Das Purzeln der Preise wird nach seiner Ansicht noch das ganze Jahr über andauern. Eine Konsolidierung der Tarife erwartet er erst für das Jahr 2000.

In den kommenden Jahren werde sich die Zahl der Wettbewerber drastisch reduzieren. Stöber rechnet damit, daß drei bis vier Unternehmen mit eigener Netzinfrastruktur sowie vier bis fünf Gesellschaften, die Leitungen anmieten und Minuten verkaufen, übrigbleiben. Auch einige lokale Ortsnetzanbieter könnten überleben.

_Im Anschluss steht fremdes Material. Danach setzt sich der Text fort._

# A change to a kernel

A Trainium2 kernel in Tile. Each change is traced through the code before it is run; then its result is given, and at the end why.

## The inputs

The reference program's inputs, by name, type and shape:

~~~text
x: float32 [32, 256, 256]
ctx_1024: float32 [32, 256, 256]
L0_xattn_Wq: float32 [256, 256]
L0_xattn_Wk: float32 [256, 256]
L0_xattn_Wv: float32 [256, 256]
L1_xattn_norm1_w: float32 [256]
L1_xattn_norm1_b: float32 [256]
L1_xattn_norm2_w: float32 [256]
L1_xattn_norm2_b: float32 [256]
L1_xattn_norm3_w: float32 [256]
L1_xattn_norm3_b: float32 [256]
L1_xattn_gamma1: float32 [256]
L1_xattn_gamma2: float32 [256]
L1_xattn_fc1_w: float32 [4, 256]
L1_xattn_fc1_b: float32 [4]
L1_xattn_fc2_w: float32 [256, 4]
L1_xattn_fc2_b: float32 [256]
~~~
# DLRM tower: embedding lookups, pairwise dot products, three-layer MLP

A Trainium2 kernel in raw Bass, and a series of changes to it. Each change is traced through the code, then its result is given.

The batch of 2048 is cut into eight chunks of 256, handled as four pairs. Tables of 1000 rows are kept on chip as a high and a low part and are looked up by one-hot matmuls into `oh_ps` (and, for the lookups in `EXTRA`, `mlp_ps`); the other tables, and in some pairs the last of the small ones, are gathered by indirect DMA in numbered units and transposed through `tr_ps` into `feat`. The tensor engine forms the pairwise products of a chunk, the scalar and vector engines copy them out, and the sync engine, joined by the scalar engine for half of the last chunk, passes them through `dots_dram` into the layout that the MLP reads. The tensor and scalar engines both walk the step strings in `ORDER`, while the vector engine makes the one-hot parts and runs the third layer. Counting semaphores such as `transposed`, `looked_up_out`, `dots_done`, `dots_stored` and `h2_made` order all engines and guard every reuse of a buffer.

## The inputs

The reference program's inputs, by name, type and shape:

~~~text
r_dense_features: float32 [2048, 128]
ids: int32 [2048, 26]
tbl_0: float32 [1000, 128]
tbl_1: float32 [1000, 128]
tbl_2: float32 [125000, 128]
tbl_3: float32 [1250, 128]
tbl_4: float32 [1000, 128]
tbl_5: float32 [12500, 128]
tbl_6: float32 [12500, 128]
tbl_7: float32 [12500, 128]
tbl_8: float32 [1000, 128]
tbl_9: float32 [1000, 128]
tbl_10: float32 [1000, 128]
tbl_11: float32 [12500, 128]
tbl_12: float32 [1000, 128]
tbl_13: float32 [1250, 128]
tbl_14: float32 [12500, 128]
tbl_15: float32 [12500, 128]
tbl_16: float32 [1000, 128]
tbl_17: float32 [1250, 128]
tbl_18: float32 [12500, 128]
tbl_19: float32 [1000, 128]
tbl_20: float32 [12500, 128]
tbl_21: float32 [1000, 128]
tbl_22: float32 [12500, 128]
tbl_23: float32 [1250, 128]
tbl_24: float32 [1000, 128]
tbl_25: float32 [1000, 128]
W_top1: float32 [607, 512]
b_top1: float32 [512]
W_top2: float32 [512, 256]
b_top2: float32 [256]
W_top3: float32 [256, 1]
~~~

Mobilcom-Chef Schmid hatte Anfang des Jahres in einer Sendung des Fernsehsenders ntv gesagt, der Preiskampf sei bald beendet, noch weiter könnten die Tarife kaum sinken. Auch der Mobilcom-Sprecher Stefan Arlt verkündete gegenüber ZDNet: „1999 wird das Rennen auf dem Telekommarkt nicht über den Preis ausgetragen.“

Mobilcom denke ständig über „innovative Wege“ nach, Telefonkunden zu werben, erklärte Arlt weiter. Auch Bargeld-Geschenke für Neukunden, Gebührengutschriften und Verlosungen seien vorstellbar.